"""
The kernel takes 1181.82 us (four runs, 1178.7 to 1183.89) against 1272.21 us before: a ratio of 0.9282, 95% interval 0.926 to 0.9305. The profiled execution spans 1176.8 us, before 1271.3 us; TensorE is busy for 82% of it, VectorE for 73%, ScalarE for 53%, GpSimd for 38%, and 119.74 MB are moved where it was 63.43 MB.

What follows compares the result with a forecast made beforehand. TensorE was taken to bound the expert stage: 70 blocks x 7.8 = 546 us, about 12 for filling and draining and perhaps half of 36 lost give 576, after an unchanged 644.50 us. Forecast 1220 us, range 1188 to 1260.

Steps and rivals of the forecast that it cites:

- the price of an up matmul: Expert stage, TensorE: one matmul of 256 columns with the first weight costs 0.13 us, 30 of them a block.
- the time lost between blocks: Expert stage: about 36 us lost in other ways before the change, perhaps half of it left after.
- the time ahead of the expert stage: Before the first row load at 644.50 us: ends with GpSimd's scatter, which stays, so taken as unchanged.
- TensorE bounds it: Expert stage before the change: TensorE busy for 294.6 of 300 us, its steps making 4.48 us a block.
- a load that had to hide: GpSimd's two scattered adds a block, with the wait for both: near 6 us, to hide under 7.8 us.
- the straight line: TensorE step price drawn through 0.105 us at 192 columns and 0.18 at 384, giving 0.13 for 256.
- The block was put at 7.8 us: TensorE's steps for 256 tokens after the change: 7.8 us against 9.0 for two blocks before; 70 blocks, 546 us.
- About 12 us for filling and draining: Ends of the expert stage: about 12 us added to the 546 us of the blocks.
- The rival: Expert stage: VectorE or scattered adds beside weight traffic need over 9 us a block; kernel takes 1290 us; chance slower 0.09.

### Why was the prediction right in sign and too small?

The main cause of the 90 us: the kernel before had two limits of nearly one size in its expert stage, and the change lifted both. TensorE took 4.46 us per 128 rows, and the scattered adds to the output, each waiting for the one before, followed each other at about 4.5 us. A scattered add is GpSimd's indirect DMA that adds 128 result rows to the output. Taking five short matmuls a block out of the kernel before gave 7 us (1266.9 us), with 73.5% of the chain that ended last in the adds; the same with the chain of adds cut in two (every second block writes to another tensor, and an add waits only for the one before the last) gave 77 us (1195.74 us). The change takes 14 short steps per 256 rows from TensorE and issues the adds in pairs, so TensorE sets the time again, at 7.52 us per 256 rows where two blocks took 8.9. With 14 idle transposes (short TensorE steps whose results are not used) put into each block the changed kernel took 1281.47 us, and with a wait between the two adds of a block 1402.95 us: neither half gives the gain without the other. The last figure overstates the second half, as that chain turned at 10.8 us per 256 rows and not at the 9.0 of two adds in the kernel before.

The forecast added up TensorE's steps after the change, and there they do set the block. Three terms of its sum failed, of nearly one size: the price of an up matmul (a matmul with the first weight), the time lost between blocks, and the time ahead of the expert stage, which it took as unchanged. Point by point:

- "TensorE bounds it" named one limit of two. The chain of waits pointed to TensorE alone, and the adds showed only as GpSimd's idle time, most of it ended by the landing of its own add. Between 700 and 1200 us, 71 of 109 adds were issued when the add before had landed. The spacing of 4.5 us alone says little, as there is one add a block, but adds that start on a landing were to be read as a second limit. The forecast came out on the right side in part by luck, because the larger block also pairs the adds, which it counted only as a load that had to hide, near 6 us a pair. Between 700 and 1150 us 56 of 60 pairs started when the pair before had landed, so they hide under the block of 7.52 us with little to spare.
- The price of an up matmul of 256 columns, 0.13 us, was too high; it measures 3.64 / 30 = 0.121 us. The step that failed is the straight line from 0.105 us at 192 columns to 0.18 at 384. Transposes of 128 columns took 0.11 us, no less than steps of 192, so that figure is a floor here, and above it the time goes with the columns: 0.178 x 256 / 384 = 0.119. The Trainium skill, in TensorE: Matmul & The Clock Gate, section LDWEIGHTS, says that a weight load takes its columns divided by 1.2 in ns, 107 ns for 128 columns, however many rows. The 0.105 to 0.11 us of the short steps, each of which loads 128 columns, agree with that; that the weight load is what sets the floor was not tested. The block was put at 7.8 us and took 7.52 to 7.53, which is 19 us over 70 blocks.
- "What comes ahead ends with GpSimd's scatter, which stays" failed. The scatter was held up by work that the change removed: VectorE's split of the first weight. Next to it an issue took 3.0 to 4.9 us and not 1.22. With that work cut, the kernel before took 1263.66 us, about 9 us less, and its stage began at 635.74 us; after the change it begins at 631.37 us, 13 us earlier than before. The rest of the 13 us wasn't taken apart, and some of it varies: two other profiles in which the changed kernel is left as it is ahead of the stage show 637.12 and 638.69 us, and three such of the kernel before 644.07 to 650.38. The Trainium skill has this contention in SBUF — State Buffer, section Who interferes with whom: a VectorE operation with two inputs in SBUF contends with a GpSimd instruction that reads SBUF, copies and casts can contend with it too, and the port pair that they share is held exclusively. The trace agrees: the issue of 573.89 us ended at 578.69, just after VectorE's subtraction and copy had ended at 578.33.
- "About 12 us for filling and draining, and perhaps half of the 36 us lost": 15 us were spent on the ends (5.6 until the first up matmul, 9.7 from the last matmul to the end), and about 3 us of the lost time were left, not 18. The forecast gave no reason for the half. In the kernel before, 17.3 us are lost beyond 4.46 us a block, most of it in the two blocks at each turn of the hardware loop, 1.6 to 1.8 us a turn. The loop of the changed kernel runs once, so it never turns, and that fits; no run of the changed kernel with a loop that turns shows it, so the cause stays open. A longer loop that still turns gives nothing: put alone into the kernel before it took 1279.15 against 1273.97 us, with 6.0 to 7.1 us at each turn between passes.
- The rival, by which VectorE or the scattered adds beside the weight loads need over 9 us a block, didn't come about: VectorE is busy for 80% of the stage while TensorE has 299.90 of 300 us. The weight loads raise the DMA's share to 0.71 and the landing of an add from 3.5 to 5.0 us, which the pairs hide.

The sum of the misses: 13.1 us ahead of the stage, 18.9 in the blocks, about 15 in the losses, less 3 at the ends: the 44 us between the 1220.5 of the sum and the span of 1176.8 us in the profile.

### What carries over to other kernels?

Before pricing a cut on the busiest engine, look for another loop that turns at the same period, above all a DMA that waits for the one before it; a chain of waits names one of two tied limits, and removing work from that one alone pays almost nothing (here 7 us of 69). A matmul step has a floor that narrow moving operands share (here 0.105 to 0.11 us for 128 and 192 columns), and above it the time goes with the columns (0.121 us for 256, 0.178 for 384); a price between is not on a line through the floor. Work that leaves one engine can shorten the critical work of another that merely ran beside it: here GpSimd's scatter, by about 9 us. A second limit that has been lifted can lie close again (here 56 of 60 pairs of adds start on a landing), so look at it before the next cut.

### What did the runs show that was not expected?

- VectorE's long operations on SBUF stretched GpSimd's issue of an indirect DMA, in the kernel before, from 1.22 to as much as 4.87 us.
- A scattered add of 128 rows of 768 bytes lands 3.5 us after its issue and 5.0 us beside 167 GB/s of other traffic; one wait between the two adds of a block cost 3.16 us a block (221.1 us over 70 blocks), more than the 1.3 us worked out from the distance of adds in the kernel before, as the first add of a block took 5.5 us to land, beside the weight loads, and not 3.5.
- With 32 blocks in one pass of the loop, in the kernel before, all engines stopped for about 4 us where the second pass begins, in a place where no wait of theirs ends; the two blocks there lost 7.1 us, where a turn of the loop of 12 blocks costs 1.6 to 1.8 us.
"""
"""
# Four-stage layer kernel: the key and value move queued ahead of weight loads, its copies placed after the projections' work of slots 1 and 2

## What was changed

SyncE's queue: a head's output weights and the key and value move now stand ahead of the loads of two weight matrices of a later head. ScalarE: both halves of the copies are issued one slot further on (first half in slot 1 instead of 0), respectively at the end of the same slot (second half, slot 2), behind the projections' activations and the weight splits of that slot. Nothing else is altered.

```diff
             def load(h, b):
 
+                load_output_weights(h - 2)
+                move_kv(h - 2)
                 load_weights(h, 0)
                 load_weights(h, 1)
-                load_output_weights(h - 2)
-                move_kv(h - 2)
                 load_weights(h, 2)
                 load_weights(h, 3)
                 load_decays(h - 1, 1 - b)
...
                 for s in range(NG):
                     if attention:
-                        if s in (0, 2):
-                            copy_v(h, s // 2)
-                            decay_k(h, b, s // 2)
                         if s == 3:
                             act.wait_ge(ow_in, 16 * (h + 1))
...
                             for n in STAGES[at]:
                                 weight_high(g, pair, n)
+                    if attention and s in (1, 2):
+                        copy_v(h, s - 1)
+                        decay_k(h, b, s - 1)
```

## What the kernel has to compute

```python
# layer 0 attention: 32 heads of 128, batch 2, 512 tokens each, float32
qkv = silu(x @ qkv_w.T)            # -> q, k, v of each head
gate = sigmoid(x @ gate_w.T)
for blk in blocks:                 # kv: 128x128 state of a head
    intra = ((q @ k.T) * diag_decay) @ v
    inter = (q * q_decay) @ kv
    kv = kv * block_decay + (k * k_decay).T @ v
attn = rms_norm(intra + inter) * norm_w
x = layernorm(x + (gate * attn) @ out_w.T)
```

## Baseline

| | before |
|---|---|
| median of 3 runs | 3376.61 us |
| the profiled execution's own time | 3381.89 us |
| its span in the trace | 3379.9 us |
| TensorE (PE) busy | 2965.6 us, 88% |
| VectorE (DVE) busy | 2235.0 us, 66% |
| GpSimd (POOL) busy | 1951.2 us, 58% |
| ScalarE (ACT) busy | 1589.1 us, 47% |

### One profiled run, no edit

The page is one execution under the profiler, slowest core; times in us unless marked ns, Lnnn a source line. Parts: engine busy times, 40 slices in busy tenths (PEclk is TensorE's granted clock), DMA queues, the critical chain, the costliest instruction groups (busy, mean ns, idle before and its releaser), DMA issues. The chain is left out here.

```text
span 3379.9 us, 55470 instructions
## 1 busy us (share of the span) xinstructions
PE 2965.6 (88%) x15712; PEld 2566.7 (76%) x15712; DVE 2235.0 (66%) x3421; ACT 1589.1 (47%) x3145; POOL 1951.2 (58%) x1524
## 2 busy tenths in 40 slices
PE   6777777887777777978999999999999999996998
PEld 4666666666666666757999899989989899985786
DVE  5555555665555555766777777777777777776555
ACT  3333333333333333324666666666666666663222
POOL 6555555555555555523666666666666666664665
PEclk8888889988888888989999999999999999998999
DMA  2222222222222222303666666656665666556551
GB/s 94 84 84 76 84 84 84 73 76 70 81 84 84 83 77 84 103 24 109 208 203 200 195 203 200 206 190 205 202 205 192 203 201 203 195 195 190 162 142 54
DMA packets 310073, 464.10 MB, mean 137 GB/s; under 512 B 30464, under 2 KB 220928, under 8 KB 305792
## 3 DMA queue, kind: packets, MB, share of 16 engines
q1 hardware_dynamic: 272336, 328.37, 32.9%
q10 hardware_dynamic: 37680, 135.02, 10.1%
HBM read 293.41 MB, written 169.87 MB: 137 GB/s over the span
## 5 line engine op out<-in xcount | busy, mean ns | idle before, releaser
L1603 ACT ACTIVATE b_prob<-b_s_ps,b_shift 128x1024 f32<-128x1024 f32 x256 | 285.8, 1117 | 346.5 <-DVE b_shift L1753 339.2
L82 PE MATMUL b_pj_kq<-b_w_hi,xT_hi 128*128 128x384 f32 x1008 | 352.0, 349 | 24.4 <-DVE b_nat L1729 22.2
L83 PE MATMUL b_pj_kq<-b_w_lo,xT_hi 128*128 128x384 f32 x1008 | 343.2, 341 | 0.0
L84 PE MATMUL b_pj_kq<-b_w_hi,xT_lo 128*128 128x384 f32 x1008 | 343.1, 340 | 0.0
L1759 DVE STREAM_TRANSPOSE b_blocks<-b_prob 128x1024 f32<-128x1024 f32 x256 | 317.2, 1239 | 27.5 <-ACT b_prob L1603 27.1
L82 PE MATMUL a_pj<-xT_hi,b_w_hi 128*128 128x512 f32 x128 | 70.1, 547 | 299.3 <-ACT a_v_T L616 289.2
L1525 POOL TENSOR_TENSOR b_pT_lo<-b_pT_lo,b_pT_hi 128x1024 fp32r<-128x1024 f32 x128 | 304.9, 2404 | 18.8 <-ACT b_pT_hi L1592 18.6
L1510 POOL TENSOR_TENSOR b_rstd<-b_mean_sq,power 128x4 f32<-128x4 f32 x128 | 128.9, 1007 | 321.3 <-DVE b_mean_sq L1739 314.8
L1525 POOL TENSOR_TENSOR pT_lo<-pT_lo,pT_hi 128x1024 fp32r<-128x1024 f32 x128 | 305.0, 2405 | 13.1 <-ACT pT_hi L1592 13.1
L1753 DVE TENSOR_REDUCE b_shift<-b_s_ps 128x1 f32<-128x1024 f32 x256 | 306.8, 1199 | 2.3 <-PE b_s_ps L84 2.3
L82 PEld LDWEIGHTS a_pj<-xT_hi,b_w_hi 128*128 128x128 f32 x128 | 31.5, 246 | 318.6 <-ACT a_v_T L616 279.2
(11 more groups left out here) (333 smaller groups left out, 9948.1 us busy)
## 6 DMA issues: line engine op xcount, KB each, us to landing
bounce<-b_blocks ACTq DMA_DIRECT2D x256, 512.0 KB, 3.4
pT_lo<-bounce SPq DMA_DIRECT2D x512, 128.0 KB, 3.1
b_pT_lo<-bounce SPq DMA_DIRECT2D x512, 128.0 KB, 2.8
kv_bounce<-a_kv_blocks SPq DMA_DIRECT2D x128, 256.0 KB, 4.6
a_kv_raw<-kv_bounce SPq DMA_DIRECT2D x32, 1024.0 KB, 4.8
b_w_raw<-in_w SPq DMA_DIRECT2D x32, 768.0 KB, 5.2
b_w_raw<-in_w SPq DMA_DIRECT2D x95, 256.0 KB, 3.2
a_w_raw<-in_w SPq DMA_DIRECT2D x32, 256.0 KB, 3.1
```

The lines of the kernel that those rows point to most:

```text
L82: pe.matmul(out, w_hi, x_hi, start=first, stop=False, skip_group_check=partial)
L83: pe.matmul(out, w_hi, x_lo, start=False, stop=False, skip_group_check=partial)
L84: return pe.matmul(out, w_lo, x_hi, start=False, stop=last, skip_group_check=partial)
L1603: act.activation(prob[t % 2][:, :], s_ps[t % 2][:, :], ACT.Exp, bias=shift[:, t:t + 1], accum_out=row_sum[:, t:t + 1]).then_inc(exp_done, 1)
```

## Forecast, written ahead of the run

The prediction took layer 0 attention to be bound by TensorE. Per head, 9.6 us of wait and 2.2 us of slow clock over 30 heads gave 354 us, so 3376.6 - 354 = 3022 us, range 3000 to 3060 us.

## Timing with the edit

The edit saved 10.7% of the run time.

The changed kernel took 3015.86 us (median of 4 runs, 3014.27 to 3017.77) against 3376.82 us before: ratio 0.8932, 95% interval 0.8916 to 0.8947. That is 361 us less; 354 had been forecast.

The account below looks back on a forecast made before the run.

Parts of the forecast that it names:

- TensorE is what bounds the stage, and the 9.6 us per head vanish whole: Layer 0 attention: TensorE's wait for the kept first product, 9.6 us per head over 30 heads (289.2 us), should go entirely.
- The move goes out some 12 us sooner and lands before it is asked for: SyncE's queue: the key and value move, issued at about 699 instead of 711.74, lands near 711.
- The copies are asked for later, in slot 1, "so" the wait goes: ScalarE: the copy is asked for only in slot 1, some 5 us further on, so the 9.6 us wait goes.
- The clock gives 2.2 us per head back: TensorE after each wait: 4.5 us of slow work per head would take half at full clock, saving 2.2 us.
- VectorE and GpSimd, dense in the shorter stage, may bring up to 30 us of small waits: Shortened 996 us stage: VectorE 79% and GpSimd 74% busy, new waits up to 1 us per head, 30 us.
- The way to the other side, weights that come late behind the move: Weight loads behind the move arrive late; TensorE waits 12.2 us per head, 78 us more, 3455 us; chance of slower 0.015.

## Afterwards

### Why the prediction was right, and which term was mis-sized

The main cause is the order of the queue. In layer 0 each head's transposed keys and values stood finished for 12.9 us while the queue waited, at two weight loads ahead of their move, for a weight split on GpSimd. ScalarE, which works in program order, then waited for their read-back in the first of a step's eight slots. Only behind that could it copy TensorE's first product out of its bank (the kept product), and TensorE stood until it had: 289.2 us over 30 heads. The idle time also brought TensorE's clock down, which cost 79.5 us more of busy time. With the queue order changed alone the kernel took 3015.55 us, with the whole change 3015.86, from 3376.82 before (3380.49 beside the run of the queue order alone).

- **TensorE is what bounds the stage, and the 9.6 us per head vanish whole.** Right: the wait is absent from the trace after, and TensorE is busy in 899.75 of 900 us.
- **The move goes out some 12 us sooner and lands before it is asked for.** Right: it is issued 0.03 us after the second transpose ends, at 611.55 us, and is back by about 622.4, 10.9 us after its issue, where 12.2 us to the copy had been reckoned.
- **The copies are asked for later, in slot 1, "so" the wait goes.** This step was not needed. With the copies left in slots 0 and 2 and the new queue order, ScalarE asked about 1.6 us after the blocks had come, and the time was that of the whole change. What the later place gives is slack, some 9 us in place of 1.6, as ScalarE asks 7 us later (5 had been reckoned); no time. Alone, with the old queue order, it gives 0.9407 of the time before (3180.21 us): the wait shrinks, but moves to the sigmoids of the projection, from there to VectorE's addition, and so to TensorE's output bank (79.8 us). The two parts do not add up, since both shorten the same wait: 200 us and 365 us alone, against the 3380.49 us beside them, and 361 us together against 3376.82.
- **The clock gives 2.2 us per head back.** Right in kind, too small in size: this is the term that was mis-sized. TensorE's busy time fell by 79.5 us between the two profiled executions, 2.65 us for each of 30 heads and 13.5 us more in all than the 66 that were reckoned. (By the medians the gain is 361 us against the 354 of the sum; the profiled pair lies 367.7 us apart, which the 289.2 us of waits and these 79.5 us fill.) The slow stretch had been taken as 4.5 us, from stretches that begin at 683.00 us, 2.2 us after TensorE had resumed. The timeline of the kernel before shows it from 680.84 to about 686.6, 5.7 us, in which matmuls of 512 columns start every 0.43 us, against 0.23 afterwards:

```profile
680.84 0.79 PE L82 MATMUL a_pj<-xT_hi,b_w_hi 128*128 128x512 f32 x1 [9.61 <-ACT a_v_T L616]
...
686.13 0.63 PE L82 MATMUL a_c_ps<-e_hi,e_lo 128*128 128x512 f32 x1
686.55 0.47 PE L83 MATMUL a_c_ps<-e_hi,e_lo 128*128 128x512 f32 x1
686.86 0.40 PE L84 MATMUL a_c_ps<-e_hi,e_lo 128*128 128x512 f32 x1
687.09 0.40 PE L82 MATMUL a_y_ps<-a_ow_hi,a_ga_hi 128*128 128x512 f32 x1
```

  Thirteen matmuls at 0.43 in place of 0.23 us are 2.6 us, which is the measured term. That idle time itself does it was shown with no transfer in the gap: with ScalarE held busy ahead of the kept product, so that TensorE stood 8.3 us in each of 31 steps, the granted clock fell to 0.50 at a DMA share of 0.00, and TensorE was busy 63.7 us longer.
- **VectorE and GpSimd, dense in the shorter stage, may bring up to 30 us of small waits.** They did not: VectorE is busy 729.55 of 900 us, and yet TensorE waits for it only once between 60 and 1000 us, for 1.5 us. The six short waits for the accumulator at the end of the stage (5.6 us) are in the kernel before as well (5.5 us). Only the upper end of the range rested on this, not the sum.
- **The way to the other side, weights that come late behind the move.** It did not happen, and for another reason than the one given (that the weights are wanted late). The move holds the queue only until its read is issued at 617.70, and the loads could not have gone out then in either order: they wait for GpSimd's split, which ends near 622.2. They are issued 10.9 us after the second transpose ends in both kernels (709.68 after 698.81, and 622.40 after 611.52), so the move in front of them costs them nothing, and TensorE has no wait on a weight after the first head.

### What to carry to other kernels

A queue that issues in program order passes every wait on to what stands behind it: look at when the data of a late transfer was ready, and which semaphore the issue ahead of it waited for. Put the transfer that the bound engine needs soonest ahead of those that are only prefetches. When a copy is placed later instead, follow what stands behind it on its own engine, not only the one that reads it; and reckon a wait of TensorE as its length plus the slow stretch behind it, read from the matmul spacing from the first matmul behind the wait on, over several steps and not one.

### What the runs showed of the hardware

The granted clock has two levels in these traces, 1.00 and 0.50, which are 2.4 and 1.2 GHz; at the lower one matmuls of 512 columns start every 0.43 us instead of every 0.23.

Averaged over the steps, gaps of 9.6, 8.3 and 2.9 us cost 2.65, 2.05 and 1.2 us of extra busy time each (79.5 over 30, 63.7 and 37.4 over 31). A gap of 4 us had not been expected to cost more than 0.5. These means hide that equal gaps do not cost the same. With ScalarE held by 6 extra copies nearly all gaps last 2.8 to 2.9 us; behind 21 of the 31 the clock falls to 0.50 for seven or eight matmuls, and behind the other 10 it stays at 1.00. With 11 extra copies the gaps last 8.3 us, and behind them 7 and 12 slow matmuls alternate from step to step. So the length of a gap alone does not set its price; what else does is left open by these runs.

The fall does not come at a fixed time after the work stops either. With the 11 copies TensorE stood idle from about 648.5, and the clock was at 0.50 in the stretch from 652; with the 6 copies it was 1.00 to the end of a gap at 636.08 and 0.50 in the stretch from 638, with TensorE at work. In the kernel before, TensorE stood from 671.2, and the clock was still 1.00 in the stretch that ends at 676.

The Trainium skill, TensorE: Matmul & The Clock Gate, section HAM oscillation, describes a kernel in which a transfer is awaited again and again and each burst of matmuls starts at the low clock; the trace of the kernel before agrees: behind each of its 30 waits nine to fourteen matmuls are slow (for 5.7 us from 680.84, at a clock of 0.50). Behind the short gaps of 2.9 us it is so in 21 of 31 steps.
"""
◆ DIRECTIONS FOR THIS TASK ◆
Among the entries, find each line that includes the string "prediction" and copy it.

◆ SOLUTION ◆
### Why was the prediction right in sign and too small?
The prediction took layer 0 attention to be bound by TensorE. Per head, 9.6 us of wait and 2.2 us of slow clock over 30 heads gave 354 us, so 3376.6 - 354 = 3022 us, range 3000 to 3060 us.
### Why the prediction was right, and which term was mis-sized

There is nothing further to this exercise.